Give again, exactly as written, each line of the material below starting at the line that contains "gives way to" and ending at the line that contains "in the right". Both ends count, and no other line does.

Extracted records: Begin

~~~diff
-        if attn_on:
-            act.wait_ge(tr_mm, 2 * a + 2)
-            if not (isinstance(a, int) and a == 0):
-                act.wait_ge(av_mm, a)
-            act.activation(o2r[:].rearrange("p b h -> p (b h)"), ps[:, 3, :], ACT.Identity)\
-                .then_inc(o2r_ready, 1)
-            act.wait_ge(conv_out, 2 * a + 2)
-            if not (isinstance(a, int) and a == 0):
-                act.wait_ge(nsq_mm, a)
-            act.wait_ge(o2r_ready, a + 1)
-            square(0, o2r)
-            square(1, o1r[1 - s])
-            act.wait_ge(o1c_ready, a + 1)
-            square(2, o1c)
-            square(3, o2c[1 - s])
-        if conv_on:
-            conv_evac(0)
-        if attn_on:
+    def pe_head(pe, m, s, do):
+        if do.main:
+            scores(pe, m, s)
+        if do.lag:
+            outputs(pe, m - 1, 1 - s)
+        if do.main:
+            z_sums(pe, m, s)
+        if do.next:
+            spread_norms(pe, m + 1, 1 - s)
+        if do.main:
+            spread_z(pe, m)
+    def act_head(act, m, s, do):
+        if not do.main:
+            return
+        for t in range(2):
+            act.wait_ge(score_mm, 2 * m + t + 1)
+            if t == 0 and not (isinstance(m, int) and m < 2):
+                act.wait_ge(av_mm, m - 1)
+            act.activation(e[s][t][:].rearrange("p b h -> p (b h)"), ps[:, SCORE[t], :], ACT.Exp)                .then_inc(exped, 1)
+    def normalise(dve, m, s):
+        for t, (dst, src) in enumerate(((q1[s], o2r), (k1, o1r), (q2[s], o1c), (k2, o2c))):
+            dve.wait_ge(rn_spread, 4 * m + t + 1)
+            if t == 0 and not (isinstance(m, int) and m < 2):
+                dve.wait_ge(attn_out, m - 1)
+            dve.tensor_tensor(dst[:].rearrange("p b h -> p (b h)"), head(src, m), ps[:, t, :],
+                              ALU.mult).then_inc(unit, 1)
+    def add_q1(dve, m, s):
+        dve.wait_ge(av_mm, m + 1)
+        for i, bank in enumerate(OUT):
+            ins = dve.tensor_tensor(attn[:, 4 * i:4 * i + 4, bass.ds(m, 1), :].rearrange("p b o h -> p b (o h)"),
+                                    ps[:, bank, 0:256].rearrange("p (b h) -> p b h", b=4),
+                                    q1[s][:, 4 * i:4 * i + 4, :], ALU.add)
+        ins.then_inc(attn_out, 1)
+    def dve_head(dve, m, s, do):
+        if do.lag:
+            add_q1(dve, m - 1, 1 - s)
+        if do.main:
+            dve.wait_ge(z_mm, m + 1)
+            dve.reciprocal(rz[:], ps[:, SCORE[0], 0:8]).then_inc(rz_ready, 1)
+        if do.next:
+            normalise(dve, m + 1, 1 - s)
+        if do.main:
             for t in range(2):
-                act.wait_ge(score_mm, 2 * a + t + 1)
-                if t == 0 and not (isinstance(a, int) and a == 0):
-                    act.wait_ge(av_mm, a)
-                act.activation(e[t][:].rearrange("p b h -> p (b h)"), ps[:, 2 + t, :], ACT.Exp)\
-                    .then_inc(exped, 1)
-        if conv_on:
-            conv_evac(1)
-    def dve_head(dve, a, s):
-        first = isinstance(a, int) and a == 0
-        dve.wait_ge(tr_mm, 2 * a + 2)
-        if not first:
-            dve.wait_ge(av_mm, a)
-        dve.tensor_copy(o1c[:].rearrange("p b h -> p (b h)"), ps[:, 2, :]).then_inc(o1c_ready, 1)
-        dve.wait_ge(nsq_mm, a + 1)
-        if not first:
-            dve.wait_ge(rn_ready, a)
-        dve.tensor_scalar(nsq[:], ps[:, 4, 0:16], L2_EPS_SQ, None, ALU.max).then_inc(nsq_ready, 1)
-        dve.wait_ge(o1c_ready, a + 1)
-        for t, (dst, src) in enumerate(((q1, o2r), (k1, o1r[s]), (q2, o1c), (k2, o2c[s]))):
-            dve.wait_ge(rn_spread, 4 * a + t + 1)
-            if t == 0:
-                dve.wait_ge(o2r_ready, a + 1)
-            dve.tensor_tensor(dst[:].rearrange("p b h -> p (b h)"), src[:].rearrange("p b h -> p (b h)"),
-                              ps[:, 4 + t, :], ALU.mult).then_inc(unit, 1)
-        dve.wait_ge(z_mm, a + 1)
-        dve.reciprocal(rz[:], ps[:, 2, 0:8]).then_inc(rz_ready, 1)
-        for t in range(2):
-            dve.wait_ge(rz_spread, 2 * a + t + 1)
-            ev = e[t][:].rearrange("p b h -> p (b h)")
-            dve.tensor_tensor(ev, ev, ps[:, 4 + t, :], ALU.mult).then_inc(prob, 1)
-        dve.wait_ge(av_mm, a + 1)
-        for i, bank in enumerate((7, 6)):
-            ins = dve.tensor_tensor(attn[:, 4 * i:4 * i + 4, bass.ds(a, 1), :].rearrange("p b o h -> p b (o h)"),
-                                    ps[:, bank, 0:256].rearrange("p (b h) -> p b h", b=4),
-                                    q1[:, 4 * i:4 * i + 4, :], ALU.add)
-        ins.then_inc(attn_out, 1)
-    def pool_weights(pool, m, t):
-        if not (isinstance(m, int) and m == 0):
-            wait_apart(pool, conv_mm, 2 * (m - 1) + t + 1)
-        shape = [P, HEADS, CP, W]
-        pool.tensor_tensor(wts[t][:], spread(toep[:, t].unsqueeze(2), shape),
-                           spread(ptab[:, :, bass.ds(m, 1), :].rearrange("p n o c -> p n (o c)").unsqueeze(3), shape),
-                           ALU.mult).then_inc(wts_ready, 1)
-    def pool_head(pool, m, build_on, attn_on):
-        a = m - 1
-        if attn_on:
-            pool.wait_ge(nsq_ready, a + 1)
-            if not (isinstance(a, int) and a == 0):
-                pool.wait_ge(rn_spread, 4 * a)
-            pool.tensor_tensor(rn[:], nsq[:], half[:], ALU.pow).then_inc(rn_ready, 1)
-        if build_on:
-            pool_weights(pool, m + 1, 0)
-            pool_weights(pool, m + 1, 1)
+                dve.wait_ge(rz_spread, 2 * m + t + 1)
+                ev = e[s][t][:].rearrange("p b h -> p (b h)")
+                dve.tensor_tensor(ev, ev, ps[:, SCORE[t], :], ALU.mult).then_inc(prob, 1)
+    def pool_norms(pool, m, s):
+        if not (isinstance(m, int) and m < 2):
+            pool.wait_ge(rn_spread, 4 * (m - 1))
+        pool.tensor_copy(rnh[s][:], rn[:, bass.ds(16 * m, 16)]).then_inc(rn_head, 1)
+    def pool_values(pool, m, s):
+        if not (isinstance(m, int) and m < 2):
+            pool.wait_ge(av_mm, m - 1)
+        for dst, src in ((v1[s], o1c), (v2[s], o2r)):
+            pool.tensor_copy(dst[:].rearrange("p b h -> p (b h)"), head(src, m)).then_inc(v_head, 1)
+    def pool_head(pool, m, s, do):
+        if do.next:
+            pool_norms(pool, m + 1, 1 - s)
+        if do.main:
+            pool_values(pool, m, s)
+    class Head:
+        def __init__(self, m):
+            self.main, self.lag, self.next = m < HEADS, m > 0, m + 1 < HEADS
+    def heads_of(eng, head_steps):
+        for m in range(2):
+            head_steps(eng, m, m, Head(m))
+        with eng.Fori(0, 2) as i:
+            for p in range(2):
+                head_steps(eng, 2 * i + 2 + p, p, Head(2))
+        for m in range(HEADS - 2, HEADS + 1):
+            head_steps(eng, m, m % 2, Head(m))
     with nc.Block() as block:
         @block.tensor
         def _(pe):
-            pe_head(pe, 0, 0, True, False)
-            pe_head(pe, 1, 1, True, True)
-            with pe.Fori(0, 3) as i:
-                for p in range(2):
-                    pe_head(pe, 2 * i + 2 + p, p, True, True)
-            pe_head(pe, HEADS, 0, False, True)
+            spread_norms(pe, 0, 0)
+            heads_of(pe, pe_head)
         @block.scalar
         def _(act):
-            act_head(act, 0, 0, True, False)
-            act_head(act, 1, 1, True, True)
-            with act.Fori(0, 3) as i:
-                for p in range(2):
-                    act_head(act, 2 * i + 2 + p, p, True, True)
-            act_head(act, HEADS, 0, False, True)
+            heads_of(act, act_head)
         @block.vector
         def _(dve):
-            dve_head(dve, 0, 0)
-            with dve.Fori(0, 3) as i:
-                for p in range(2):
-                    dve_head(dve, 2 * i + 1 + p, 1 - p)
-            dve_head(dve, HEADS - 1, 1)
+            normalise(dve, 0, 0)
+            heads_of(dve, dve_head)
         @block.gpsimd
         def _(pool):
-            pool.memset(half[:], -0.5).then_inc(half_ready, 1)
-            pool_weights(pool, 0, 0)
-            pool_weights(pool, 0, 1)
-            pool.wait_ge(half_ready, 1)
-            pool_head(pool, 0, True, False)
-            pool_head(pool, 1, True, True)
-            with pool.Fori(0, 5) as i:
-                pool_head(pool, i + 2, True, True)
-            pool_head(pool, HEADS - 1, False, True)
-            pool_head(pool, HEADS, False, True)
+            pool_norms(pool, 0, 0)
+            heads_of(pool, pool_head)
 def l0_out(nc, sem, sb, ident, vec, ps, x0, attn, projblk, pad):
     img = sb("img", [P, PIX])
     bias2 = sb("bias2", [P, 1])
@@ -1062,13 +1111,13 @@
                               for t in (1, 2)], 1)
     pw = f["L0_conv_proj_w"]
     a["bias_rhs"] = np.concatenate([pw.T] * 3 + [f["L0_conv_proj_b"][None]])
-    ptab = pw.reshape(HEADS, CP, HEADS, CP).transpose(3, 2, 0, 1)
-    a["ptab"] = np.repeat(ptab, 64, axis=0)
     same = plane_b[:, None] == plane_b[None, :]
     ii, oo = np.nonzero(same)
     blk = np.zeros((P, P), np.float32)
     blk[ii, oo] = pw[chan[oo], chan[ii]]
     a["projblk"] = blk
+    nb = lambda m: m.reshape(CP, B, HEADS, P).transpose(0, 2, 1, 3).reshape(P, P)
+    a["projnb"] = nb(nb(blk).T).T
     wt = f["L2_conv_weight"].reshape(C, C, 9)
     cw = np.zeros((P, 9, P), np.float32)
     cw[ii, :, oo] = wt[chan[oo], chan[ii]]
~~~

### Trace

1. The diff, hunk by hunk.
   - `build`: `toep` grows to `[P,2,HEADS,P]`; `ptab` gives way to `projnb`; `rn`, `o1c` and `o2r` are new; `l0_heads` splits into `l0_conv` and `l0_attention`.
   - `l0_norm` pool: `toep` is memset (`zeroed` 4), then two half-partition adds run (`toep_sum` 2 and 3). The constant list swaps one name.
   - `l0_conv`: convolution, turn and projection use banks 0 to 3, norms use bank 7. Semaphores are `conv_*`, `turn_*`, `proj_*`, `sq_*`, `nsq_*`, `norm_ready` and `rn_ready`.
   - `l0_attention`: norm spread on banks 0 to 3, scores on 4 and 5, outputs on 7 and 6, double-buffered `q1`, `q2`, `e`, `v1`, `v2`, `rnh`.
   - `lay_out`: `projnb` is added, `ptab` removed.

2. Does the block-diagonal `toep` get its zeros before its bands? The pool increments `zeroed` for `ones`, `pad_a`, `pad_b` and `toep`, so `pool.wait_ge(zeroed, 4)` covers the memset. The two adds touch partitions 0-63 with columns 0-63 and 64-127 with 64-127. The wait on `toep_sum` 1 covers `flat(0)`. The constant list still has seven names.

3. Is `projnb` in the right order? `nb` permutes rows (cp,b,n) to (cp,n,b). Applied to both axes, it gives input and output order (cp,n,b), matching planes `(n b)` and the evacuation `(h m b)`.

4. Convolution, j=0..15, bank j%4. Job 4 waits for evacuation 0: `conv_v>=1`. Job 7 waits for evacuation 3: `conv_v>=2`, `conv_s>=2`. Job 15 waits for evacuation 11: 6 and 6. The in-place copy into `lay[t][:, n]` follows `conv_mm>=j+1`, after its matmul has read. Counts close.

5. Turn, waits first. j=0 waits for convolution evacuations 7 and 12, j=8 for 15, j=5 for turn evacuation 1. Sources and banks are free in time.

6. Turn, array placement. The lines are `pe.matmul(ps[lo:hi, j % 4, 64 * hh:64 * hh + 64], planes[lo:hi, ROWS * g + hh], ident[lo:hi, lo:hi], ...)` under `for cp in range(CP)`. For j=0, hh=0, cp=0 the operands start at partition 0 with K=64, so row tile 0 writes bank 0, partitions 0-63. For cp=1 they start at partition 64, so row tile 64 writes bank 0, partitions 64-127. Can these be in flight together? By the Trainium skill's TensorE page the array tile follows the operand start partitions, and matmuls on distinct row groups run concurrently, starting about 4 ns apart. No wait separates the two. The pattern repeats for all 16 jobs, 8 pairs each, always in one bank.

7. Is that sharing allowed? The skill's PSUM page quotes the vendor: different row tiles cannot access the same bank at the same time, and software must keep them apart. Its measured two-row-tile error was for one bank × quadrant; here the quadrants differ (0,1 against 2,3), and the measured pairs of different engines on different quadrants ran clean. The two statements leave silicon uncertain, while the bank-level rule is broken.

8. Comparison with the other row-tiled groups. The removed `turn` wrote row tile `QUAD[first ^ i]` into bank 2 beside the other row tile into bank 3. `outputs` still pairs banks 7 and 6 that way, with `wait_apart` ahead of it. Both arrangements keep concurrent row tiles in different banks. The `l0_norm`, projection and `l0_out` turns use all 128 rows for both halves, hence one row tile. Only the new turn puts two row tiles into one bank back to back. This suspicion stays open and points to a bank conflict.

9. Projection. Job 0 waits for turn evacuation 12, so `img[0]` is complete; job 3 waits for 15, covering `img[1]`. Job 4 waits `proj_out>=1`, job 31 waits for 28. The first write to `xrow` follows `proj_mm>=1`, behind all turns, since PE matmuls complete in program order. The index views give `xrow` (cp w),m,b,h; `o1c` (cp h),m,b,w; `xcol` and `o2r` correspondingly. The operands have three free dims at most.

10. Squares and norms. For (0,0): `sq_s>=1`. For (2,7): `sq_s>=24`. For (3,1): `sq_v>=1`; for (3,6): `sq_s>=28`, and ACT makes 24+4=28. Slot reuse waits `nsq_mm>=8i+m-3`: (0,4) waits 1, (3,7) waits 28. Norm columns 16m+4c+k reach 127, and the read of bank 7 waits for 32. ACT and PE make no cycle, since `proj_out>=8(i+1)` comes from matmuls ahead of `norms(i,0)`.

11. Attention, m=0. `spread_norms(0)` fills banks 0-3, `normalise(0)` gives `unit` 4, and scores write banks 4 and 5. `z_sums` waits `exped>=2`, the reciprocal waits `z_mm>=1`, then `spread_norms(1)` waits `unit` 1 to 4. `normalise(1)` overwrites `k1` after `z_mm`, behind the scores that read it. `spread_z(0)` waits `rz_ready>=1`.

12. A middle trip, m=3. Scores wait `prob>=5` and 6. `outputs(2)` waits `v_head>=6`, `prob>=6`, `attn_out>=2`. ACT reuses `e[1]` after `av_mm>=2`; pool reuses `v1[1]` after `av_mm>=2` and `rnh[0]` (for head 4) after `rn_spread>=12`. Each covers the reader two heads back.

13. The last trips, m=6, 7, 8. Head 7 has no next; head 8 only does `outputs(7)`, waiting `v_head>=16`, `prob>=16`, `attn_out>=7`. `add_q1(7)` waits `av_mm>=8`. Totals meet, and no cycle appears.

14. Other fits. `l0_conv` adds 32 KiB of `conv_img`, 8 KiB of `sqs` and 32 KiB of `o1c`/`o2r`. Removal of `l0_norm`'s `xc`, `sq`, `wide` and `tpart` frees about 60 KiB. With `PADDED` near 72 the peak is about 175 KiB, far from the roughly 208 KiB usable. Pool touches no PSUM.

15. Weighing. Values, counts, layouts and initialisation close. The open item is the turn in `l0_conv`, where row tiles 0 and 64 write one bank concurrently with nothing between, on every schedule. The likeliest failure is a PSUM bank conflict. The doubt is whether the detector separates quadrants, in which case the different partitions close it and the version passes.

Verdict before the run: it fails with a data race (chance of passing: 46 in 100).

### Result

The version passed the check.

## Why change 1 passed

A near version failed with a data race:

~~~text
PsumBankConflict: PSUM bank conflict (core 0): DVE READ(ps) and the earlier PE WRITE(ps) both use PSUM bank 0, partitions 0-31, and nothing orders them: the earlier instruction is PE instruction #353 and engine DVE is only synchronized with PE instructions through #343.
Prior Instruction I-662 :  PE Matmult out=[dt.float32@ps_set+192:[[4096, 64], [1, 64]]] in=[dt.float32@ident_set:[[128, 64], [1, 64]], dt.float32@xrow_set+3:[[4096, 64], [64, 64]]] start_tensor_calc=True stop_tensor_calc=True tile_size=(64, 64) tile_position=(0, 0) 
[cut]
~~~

Extracted records: End

Result below =>
   - `build`: `toep` grows to `[P,2,HEADS,P]`; `ptab` gives way to `projnb`; `rn`, `o1c` and `o2r` are new; `l0_heads` splits into `l0_conv` and `l0_attention`.
   - `l0_norm` pool: `toep` is memset (`zeroed` 4), then two half-partition adds run (`toep_sum` 2 and 3). The constant list swaps one name.
   - `l0_conv`: convolution, turn and projection use banks 0 to 3, norms use bank 7. Semaphores are `conv_*`, `turn_*`, `proj_*`, `sq_*`, `nsq_*`, `norm_ready` and `rn_ready`.
   - `l0_attention`: norm spread on banks 0 to 3, scores on 4 and 5, outputs on 7 and 6, double-buffered `q1`, `q2`, `e`, `v1`, `v2`, `rnh`.
   - `lay_out`: `projnb` is added, `ptab` removed.

2. Does the block-diagonal `toep` get its zeros before its bands? The pool increments `zeroed` for `ones`, `pad_a`, `pad_b` and `toep`, so `pool.wait_ge(zeroed, 4)` covers the memset. The two adds touch partitions 0-63 with columns 0-63 and 64-127 with 64-127. The wait on `toep_sum` 1 covers `flat(0)`. The constant list still has seven names.

3. Is `projnb` in the right order? `nb` permutes rows (cp,b,n) to (cp,n,b). Applied to both axes, it gives input and output order (cp,n,b), matching planes `(n b)` and the evacuation `(h m b)`.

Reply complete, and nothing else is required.